• [Work instruction] Show all lines below holding the string "while".

BEGIN Information

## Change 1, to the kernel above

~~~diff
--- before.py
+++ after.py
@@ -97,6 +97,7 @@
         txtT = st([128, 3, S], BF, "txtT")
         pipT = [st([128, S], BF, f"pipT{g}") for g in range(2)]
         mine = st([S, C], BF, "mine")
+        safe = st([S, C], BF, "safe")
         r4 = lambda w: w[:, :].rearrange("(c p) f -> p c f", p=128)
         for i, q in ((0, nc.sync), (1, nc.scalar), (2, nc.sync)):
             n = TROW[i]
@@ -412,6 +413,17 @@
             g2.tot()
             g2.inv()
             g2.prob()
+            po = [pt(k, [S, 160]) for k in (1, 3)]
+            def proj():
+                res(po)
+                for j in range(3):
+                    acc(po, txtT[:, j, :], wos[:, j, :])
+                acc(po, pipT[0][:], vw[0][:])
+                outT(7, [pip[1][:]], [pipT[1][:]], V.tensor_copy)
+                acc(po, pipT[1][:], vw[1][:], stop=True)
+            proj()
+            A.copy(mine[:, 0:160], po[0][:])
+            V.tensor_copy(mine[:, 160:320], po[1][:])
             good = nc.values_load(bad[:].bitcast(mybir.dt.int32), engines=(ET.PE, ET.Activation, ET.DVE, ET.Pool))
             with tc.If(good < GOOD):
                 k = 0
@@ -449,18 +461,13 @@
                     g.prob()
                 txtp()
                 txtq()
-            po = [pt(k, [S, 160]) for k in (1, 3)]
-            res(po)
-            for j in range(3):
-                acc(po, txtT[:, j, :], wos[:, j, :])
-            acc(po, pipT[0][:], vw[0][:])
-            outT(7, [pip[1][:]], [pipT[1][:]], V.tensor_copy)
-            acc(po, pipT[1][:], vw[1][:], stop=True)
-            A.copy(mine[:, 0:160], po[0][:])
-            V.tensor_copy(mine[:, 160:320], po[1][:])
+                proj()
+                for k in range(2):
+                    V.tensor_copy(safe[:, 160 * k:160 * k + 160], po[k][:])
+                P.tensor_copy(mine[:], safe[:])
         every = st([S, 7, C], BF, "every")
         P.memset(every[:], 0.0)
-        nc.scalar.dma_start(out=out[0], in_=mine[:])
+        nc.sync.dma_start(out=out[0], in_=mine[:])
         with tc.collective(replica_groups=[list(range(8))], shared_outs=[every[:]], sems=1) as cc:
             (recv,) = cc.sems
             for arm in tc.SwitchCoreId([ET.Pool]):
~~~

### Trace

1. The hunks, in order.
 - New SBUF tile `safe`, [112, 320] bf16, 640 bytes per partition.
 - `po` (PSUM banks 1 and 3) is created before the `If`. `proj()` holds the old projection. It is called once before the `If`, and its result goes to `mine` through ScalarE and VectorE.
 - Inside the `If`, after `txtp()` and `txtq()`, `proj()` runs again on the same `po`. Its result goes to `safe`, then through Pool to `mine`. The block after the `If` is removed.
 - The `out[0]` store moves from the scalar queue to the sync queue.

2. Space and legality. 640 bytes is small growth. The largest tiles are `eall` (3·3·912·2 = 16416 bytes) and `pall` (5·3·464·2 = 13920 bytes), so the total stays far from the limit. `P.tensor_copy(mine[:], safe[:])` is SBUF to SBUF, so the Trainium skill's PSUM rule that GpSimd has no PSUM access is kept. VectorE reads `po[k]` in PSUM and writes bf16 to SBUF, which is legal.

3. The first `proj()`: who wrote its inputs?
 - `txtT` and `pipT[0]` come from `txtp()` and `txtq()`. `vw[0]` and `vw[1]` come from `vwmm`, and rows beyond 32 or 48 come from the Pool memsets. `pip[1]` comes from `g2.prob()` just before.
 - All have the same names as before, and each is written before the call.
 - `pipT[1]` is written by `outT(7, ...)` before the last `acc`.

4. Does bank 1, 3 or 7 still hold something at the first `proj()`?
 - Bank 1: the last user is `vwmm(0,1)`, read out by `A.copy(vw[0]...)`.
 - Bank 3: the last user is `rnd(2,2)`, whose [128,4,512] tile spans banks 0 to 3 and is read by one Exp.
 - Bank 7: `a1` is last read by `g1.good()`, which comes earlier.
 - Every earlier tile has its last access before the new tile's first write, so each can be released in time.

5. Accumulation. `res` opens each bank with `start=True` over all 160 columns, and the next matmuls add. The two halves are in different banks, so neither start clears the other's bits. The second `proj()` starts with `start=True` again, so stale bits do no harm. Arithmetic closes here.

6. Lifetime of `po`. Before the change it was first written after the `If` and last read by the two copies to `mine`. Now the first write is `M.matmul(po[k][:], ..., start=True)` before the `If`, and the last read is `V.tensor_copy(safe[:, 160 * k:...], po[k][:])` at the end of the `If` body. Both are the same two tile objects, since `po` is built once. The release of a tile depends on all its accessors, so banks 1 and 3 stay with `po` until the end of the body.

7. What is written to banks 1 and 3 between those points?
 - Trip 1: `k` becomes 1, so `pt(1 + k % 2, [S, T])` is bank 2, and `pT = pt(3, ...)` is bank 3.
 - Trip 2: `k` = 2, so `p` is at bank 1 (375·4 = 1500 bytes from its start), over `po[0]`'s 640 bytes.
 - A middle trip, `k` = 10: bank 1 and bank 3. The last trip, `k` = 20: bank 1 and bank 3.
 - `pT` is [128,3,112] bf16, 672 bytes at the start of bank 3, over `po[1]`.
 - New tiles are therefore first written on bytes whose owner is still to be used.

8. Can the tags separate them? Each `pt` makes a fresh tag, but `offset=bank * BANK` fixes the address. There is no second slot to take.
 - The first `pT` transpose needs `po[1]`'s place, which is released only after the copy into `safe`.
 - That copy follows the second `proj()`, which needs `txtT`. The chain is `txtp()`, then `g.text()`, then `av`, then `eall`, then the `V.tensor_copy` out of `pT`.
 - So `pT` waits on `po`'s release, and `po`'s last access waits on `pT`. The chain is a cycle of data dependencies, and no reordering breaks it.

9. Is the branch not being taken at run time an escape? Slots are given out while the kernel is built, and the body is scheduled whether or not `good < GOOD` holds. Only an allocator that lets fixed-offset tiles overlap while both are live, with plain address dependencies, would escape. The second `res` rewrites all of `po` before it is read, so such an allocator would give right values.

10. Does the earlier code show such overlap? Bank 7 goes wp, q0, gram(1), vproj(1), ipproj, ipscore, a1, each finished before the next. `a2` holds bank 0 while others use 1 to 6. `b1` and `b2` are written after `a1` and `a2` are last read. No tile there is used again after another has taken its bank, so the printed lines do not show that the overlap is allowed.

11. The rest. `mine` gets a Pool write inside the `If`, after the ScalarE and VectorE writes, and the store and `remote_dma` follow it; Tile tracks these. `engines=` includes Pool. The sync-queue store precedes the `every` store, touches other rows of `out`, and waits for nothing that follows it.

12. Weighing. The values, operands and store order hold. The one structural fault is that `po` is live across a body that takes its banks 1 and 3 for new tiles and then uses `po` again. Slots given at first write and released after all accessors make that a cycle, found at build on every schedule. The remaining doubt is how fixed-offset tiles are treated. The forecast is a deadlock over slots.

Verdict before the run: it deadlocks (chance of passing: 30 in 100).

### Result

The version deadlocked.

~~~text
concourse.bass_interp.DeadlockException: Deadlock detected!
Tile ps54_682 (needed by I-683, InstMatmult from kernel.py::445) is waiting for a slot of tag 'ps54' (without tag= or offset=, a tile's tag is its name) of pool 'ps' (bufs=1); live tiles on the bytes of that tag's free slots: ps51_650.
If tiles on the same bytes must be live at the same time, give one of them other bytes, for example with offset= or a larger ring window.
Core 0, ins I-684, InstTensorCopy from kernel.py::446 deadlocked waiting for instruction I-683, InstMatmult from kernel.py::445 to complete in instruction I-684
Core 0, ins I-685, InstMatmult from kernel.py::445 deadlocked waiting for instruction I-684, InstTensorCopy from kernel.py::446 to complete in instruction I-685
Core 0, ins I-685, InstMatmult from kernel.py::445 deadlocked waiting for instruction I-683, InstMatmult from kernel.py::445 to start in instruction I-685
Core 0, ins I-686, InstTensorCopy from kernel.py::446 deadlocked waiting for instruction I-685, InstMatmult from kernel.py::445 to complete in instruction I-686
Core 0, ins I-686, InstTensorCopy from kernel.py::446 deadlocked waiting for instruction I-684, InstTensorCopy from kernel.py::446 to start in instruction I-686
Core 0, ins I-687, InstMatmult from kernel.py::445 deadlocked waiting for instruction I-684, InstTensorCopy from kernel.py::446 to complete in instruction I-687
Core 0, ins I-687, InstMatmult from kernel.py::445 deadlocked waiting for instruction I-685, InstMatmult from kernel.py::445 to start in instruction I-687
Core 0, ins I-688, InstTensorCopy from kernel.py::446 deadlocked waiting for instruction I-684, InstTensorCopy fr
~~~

END Information

• [Exercise answer]
9. Is the branch not being taken at run time an escape? Slots are given out while the kernel is built, and the body is scheduled whether or not `good < GOOD` holds. Only an allocator that lets fixed-offset tiles overlap while both are live, with plain address dependencies, would escape. The second `res` rewrites all of `po` before it is read, so such an allocator would give right values.
10. Does the earlier code show such overlap? Bank 7 goes wp, q0, gram(1), vproj(1), ipproj, ipscore, a1, each finished before the next. `a2` holds bank 0 while others use 1 to 6. `b1` and `b2` are written after `a1` and `a2` are last read. No tile there is used again after another has taken its bank, so the printed lines do not show that the overlap is allowed.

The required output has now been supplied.